## HOW TO COMPLETE THIS TASK
Filter the listing and keep only the lines with the word "PEld".

## DATA UNDER STUDY
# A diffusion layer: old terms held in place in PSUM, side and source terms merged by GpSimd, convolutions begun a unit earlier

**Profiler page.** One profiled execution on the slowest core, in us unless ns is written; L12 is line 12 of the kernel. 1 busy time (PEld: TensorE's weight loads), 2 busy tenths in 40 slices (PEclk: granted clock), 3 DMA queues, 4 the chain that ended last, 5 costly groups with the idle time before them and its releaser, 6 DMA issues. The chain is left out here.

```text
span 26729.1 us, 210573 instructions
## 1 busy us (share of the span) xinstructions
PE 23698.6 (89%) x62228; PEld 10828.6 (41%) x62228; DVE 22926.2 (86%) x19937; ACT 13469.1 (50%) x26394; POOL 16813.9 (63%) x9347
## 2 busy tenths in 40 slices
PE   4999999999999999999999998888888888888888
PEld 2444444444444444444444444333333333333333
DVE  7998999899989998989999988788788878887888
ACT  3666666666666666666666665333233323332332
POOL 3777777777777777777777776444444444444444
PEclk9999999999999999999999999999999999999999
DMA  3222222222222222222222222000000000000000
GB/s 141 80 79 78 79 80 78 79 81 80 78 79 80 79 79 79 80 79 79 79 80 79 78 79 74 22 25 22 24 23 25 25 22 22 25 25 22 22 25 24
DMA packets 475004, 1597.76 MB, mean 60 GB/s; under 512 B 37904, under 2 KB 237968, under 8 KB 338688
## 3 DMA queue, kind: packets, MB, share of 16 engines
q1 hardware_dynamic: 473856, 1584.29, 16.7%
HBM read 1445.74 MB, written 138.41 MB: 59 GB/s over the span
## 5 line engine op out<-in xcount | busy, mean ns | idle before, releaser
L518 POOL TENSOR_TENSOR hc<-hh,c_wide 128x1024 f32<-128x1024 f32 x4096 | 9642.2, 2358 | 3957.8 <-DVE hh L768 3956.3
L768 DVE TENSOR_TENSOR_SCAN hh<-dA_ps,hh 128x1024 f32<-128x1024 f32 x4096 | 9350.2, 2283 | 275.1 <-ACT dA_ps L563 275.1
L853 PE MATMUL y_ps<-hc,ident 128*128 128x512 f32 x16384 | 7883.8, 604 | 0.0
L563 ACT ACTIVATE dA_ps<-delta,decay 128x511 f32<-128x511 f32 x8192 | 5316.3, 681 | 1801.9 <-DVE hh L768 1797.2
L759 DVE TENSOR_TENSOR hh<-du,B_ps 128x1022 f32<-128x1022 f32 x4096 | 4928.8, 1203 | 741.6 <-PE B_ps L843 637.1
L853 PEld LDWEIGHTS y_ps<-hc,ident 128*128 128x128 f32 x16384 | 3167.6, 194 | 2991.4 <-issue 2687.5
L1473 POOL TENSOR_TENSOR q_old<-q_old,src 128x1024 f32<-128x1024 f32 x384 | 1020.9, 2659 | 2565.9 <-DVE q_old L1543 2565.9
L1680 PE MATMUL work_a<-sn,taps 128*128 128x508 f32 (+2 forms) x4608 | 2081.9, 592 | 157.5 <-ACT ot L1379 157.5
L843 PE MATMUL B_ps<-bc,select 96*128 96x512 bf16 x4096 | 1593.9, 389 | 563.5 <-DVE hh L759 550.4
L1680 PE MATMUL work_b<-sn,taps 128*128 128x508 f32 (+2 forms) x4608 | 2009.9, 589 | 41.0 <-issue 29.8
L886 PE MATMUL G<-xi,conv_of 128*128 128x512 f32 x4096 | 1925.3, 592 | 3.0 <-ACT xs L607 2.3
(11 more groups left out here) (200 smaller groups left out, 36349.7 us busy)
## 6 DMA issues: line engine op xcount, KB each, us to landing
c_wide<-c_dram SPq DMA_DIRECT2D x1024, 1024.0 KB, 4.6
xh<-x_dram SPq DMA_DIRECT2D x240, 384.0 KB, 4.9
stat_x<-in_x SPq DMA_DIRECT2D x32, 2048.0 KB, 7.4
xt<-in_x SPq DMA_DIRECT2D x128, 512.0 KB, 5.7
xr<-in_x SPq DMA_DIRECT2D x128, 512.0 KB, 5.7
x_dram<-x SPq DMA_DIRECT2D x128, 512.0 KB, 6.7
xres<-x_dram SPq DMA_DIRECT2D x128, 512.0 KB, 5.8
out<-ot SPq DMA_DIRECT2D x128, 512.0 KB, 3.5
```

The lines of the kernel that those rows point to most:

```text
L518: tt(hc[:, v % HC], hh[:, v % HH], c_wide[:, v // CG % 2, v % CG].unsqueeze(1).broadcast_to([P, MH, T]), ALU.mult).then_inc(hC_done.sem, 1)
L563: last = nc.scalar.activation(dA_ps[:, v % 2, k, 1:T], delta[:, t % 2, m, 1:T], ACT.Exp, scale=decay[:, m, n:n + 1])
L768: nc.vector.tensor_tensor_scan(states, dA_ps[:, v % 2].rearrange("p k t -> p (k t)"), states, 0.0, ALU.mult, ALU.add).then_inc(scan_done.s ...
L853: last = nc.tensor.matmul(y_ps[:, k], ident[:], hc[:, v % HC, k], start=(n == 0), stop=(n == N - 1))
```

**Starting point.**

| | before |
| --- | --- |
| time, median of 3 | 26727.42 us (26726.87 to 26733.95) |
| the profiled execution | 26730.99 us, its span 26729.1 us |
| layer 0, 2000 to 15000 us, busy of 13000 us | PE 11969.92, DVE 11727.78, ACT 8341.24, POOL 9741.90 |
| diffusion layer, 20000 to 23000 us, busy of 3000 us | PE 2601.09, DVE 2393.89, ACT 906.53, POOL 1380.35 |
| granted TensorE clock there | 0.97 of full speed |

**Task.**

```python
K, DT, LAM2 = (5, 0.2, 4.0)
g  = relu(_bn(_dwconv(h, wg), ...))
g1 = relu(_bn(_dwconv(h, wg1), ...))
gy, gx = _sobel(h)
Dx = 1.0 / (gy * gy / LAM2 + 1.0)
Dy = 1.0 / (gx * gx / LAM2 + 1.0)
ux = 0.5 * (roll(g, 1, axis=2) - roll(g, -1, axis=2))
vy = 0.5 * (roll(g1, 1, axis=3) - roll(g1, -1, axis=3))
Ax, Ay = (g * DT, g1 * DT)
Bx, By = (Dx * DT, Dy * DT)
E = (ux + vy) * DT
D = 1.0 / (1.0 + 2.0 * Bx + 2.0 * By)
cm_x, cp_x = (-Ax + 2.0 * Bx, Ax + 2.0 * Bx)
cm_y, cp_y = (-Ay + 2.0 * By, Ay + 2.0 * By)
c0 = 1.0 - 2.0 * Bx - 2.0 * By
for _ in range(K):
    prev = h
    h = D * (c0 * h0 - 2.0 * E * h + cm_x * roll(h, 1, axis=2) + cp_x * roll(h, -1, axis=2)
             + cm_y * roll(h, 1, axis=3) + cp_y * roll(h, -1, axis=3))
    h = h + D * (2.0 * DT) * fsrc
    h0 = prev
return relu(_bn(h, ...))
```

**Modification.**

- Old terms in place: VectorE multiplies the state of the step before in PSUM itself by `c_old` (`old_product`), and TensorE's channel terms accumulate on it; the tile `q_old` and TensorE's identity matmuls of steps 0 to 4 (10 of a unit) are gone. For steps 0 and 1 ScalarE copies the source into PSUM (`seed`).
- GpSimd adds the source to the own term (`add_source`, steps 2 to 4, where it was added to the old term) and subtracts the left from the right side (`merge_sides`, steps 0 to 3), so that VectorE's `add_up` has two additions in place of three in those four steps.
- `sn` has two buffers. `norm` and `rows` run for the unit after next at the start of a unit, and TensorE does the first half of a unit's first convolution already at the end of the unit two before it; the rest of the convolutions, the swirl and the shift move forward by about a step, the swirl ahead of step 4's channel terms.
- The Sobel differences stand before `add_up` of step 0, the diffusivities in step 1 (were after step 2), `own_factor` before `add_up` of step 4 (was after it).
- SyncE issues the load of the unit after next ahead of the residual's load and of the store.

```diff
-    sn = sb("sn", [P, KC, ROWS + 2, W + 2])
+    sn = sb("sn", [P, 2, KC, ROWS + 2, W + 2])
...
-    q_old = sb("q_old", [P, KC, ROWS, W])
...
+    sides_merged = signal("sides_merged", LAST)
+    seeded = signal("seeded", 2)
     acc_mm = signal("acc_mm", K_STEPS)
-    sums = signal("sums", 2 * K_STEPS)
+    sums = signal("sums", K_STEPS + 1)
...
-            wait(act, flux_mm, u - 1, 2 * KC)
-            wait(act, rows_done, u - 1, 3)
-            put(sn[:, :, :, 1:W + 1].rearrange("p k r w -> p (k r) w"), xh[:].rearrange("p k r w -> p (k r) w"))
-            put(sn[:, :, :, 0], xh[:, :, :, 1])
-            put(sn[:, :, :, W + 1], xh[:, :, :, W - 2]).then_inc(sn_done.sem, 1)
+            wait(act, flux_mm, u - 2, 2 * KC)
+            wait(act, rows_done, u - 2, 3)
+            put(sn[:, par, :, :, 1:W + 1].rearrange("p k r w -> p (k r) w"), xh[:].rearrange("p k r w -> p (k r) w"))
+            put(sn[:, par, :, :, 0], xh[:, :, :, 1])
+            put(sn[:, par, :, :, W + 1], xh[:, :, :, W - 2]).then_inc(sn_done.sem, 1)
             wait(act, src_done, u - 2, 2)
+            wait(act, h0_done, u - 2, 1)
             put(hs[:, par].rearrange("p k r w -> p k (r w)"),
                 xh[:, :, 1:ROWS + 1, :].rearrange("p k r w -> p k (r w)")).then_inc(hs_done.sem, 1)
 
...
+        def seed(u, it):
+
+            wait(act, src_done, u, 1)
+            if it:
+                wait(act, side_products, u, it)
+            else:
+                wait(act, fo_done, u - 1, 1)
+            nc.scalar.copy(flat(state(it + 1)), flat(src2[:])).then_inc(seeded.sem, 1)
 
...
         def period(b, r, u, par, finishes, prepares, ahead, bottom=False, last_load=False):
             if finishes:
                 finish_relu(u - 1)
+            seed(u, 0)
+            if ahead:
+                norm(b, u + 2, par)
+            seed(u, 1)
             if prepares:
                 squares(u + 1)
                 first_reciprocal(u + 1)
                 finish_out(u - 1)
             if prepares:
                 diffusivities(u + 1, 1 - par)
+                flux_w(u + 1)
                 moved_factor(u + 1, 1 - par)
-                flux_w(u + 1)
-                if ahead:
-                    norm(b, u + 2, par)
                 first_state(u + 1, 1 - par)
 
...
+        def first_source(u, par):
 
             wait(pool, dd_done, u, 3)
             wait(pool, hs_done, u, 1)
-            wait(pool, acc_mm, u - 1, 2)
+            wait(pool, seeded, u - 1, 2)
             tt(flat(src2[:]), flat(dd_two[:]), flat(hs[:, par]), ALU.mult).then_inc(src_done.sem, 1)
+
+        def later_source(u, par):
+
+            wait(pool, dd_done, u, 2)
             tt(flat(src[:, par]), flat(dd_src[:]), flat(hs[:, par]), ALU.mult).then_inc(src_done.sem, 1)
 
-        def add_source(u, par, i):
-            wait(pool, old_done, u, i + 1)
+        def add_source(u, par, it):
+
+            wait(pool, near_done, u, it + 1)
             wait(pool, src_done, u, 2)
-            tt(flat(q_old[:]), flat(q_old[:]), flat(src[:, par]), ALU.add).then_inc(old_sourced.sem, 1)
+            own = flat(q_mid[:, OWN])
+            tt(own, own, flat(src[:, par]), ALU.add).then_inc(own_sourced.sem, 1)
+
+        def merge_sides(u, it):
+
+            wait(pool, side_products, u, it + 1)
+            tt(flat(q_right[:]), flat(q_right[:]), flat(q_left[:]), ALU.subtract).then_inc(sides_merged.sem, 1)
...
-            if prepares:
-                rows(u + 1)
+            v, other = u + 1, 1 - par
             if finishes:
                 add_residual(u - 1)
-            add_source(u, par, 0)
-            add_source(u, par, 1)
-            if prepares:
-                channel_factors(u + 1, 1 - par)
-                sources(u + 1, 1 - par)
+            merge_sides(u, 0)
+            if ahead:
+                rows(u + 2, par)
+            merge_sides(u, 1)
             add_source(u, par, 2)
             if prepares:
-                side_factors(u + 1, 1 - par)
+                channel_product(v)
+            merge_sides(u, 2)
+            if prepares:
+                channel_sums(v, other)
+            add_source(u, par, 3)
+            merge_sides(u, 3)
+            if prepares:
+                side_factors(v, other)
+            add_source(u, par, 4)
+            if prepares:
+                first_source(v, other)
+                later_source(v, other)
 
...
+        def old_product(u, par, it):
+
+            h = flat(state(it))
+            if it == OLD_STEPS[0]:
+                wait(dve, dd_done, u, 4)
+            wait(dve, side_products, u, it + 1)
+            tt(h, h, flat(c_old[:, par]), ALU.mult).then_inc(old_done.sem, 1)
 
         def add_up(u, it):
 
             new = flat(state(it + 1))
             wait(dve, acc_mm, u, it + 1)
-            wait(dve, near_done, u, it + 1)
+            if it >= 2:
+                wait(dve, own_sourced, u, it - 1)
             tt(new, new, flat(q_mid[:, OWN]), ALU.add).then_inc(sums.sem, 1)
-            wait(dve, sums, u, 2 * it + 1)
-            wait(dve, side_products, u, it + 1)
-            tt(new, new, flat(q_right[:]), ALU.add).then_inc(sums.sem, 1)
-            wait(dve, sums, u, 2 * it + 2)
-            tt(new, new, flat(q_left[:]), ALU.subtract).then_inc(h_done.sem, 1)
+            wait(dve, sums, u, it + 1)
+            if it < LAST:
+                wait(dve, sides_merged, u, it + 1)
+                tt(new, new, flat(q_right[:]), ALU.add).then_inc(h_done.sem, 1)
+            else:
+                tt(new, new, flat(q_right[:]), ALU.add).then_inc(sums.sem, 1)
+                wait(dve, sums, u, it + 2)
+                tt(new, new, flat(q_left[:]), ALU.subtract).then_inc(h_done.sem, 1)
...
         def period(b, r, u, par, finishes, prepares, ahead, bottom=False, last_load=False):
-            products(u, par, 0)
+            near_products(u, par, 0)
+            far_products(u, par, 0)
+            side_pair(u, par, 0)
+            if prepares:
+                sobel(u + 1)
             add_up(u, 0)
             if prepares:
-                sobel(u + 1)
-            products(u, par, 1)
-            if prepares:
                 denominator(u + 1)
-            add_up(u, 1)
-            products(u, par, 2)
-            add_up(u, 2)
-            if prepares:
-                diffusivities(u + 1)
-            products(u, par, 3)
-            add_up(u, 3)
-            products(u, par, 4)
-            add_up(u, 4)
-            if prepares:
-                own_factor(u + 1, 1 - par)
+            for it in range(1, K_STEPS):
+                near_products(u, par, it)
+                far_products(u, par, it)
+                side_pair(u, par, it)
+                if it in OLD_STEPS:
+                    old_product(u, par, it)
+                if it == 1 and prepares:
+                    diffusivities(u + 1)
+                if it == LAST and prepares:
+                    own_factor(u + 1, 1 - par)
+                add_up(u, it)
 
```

## ANSWER
**Profiler page.** One profiled execution on the slowest core, in us unless ns is written; L12 is line 12 of the kernel. 1 busy time (PEld: TensorE's weight loads), 2 busy tenths in 40 slices (PEclk: granted clock), 3 DMA queues, 4 the chain that ended last, 5 costly groups with the idle time before them and its releaser, 6 DMA issues. The chain is left out here.
PE 23698.6 (89%) x62228; PEld 10828.6 (41%) x62228; DVE 22926.2 (86%) x19937; ACT 13469.1 (50%) x26394; POOL 16813.9 (63%) x9347
PEld 2444444444444444444444444333333333333333
L853 PEld LDWEIGHTS y_ps<-hc,ident 128*128 128x128 f32 x16384 | 3167.6, 194 | 2991.4 <-issue 2687.5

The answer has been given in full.